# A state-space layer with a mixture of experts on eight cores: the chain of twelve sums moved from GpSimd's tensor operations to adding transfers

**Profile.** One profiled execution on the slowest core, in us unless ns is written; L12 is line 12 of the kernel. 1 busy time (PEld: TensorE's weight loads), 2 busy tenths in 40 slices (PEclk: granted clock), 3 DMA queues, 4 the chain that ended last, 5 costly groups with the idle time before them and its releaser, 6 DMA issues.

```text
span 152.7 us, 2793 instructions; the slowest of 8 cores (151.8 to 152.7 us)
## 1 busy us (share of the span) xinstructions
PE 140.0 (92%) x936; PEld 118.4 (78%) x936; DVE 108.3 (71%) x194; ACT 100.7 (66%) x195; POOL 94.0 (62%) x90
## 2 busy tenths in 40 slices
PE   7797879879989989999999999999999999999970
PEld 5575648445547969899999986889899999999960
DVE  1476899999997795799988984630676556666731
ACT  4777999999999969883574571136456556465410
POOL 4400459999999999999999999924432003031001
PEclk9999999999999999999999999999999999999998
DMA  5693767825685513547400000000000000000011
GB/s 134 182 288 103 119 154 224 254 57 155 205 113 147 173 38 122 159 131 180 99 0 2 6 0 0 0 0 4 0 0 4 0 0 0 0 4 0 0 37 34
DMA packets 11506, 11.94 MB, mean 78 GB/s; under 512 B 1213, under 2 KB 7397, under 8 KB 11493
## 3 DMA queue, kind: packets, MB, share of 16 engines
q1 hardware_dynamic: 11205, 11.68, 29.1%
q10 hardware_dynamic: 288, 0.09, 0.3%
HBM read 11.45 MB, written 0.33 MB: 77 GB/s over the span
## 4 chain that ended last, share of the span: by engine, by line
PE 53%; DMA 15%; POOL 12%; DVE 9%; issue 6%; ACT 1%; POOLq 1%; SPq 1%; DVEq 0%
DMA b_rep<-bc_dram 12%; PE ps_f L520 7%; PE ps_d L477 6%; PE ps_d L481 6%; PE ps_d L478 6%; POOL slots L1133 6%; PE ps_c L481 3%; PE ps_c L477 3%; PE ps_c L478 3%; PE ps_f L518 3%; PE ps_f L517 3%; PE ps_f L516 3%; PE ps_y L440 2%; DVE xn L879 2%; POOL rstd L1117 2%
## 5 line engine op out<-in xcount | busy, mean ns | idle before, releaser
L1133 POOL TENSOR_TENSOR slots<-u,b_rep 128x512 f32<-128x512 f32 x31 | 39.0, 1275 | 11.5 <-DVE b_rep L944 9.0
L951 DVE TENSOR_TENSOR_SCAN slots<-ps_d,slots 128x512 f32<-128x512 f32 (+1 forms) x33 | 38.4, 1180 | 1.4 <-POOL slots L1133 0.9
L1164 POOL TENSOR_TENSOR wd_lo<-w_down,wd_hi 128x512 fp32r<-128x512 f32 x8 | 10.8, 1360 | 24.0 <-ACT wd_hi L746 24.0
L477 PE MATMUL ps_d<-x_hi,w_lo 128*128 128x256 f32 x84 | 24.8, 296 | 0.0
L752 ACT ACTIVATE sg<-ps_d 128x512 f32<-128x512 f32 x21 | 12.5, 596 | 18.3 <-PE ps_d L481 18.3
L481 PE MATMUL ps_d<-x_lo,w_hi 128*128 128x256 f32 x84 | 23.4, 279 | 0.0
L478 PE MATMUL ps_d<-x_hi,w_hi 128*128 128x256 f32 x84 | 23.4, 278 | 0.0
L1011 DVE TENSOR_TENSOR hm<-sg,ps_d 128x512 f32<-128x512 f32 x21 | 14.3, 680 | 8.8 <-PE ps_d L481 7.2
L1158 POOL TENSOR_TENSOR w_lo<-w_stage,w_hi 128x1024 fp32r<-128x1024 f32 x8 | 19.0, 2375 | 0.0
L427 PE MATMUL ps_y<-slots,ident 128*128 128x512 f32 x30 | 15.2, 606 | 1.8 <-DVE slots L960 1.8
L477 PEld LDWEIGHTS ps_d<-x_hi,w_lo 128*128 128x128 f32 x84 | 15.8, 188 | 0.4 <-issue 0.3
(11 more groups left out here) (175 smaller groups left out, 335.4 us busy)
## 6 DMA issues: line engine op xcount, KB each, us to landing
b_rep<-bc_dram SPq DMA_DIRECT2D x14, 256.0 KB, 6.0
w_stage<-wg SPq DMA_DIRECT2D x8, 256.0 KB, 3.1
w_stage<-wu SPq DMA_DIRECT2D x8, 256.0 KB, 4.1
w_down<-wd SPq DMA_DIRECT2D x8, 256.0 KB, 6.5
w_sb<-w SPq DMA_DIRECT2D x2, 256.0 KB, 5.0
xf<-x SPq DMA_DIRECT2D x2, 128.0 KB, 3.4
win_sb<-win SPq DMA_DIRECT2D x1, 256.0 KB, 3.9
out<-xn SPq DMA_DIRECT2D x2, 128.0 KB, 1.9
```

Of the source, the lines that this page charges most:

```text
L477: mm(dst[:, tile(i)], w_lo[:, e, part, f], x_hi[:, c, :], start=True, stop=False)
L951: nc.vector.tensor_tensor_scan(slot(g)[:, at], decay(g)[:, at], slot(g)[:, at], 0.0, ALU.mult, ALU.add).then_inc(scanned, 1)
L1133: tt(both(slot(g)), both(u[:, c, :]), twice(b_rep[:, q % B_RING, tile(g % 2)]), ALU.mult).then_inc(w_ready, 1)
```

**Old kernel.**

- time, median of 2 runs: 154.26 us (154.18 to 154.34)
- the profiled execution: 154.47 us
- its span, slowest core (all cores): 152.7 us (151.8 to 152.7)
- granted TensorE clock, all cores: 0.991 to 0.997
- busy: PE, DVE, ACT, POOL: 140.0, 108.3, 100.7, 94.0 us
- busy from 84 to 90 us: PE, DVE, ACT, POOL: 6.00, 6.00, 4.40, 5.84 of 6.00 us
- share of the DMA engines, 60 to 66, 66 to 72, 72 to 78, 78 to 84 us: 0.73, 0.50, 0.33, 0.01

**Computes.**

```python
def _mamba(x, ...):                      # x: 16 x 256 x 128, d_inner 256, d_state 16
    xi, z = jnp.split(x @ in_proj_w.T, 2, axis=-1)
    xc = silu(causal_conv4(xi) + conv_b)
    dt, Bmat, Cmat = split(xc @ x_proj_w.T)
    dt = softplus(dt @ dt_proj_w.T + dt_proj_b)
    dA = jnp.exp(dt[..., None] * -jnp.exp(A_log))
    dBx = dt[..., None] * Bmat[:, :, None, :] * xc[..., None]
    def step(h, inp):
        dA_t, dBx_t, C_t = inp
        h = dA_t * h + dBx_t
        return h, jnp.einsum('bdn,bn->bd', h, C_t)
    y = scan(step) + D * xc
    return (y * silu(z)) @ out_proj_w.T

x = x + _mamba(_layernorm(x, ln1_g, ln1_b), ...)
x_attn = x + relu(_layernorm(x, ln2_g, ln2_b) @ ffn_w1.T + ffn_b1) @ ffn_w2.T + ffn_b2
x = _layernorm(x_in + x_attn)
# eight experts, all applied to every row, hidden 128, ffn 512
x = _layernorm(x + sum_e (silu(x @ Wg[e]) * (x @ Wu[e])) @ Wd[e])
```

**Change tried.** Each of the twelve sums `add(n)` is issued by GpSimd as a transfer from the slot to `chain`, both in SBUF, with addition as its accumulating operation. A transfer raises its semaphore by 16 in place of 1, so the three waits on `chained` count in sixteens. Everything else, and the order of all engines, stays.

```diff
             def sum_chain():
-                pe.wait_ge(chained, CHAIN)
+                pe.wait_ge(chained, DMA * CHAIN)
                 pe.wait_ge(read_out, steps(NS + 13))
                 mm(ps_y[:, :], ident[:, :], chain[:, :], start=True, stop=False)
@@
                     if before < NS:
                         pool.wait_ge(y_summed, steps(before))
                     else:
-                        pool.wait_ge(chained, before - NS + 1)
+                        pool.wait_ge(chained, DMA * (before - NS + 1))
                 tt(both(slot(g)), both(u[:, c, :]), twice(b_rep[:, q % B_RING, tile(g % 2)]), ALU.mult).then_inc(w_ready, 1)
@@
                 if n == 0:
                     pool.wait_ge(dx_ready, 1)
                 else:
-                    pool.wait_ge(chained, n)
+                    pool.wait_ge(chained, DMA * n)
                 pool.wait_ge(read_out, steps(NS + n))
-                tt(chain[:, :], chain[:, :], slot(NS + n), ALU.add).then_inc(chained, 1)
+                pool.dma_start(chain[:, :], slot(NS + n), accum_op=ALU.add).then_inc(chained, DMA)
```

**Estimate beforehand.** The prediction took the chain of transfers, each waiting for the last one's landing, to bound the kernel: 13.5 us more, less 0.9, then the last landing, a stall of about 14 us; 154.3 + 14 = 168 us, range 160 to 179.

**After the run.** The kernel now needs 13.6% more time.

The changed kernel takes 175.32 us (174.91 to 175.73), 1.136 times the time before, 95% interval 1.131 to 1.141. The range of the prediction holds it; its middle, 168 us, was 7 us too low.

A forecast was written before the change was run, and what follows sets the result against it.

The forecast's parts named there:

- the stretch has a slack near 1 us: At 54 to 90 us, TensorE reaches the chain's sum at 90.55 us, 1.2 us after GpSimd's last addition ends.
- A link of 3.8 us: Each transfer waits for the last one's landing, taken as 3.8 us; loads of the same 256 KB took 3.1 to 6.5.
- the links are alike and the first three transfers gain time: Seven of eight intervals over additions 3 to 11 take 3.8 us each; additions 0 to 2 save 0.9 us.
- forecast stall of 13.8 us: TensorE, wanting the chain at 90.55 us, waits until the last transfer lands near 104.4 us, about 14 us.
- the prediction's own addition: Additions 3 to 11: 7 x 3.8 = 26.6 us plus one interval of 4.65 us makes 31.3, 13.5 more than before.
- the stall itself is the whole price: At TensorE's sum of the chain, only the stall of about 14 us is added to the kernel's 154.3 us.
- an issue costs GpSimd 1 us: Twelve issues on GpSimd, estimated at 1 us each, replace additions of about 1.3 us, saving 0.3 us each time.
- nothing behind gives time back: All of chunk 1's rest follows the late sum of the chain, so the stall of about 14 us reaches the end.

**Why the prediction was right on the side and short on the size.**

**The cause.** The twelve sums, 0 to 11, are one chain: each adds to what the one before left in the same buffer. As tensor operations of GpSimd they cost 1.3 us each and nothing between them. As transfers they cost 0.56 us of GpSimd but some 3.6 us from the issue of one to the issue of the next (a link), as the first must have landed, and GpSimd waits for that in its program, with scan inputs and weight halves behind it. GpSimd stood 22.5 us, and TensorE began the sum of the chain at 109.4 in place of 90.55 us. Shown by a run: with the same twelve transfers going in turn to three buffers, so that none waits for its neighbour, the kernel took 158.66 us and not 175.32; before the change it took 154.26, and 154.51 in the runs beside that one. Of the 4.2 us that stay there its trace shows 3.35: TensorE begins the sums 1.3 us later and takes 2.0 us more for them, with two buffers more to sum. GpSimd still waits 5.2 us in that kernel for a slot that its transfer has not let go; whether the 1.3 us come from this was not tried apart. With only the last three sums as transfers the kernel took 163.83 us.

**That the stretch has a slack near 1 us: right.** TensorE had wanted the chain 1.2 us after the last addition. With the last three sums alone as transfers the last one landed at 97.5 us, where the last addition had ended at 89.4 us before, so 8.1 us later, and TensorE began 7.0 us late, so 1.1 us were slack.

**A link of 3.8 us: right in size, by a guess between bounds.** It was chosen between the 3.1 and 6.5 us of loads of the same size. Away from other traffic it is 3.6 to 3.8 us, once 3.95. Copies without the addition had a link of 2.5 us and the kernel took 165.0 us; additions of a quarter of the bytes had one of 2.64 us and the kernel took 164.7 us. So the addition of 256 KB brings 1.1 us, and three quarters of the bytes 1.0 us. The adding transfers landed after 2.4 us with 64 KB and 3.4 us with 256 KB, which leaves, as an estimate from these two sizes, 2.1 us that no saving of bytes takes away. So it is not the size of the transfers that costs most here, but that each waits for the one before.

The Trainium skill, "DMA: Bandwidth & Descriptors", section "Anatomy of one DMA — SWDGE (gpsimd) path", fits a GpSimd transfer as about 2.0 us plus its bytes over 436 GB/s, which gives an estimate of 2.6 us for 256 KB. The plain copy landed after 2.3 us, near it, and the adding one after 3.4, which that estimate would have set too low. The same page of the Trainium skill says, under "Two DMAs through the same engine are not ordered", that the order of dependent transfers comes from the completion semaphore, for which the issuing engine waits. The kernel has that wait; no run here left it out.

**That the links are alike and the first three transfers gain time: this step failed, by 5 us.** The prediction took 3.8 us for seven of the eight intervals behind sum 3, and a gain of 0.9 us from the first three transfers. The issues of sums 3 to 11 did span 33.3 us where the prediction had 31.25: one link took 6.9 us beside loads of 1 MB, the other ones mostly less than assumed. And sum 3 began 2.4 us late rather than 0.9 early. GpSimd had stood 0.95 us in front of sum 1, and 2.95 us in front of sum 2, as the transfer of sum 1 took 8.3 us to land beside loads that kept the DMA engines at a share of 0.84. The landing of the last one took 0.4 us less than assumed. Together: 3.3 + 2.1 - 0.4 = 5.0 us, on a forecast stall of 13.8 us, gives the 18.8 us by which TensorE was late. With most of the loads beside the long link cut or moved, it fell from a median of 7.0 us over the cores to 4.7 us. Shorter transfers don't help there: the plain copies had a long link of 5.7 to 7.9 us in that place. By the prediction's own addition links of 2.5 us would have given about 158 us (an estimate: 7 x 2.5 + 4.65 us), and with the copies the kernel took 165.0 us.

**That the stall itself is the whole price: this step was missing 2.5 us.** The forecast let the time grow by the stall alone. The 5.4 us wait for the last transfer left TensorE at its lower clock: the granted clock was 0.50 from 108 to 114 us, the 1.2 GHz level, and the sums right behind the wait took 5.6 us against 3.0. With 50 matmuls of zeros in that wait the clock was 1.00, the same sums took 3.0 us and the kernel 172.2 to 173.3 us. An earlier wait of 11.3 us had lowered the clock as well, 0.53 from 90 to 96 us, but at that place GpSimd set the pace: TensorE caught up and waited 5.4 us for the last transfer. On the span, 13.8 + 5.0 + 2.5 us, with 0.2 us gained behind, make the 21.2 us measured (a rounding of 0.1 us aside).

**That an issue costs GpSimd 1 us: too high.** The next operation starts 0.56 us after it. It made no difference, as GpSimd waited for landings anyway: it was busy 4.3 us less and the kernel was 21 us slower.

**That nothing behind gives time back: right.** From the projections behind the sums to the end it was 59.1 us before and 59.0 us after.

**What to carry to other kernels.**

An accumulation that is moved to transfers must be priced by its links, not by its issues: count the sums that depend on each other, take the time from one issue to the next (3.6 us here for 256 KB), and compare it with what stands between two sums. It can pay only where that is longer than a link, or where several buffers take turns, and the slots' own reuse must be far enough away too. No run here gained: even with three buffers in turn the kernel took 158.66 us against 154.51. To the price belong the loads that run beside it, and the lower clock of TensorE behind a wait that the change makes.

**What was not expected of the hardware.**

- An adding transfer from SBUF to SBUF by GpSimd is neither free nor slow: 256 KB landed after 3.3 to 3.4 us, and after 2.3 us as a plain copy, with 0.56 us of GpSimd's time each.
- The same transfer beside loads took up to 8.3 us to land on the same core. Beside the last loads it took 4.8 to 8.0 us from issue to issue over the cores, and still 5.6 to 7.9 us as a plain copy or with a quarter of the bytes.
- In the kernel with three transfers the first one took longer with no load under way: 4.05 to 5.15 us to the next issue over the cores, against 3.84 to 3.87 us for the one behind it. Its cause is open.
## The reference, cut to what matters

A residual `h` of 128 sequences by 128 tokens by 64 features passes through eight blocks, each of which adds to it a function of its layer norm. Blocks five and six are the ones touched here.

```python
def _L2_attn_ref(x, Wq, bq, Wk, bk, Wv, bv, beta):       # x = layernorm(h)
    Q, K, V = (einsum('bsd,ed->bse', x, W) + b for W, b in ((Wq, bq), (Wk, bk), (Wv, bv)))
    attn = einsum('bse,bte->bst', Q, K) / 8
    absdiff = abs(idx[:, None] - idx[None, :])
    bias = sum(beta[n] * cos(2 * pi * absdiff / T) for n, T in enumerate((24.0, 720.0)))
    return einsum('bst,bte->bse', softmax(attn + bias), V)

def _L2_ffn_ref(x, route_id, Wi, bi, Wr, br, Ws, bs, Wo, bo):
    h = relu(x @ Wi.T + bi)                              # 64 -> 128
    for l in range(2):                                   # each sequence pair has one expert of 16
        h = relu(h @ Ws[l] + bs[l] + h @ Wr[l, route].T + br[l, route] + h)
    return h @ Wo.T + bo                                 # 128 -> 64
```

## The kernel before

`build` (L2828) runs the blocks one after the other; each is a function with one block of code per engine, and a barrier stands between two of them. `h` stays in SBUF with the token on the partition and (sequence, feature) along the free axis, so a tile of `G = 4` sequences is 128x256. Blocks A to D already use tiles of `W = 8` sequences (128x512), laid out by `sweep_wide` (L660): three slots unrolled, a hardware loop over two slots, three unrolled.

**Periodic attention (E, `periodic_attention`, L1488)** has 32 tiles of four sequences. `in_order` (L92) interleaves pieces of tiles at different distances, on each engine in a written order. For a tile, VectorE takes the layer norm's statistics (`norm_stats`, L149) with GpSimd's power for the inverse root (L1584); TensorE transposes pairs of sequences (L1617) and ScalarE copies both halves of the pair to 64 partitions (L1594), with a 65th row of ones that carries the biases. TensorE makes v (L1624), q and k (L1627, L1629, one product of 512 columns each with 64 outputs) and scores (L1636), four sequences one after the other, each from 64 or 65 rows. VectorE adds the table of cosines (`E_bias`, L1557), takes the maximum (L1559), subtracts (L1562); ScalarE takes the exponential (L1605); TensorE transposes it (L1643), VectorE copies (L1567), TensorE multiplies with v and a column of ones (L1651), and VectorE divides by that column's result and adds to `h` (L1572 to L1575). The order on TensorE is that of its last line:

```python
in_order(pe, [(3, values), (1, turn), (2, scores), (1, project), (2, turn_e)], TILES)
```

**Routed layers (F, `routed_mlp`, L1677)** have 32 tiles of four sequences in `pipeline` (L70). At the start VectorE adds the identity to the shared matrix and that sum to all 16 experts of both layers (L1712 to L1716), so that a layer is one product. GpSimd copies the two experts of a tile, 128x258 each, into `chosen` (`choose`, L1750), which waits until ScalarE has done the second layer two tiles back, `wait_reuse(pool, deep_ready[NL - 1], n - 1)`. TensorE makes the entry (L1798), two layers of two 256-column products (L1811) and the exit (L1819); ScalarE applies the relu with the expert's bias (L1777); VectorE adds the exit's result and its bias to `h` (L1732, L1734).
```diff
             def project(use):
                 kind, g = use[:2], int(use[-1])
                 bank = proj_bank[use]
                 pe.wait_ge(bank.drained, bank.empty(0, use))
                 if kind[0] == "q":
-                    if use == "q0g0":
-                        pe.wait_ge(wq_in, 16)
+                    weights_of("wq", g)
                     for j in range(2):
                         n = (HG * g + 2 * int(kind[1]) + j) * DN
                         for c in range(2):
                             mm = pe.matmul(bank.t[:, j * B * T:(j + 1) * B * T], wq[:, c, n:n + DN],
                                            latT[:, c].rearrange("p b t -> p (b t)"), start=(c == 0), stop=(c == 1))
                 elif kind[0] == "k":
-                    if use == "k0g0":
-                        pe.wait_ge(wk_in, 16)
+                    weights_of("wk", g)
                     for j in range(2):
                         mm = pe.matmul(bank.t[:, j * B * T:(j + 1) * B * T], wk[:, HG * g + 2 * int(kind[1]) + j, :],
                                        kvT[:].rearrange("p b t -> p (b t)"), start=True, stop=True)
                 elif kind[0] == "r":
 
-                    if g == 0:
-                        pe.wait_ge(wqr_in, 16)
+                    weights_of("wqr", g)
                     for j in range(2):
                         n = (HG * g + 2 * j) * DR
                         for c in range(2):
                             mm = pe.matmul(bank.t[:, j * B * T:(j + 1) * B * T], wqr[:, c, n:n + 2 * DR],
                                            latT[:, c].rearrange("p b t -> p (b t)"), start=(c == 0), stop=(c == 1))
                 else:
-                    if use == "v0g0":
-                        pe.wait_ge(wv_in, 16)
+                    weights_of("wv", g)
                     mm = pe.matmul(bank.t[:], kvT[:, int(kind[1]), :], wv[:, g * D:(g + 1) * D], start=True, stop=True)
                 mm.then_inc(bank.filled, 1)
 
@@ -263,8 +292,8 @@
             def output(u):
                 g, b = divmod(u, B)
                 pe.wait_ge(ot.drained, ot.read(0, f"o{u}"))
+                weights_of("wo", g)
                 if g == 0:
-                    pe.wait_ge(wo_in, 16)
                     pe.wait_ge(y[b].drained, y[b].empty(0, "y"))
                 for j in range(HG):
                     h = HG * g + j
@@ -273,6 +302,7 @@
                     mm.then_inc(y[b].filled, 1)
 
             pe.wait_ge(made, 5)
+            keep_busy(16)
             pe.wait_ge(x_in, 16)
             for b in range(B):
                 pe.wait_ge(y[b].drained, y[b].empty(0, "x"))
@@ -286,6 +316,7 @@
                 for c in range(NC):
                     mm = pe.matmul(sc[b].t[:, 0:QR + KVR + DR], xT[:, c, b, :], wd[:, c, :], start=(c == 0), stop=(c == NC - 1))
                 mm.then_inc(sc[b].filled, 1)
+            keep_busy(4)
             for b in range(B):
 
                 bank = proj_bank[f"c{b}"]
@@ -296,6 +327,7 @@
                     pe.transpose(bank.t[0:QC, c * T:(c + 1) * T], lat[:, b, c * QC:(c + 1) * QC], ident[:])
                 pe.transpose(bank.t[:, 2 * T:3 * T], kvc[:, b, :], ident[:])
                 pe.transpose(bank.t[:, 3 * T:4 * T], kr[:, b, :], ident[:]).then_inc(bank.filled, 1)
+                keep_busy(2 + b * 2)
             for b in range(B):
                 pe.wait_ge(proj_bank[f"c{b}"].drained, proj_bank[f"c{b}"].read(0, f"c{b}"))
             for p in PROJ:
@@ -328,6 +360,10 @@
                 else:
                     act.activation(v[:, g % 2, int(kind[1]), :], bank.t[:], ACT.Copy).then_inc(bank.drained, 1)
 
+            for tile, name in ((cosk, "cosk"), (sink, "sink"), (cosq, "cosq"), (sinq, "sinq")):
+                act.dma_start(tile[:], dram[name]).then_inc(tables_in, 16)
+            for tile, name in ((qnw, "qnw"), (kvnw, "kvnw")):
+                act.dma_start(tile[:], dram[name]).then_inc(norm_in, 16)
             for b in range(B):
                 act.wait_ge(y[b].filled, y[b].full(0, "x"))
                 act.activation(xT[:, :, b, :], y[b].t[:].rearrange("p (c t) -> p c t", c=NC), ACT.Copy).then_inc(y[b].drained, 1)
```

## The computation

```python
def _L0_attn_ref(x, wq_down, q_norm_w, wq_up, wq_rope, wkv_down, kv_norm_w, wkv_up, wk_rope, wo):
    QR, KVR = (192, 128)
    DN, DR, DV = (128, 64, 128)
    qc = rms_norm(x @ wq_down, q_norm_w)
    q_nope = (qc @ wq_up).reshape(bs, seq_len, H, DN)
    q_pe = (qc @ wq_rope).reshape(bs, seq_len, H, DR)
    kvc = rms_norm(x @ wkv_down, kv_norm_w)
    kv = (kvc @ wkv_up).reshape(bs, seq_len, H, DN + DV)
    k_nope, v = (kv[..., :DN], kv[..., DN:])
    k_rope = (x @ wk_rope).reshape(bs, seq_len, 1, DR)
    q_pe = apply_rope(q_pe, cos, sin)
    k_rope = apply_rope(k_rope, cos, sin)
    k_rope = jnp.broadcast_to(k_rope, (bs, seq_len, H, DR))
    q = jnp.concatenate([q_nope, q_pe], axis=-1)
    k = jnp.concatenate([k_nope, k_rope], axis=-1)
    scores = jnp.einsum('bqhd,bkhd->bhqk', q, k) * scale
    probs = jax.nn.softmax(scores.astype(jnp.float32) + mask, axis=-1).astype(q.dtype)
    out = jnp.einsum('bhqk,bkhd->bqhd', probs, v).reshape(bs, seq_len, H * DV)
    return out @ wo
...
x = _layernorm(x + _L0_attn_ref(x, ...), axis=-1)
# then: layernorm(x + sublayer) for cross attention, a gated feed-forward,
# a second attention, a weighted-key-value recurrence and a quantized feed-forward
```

::::

◆ WORK TO BE COMPLETED:
Within the records above, work out on how many lines the string "activation" appears, and give only that number.

◆ WRITTEN RESPONSE:
2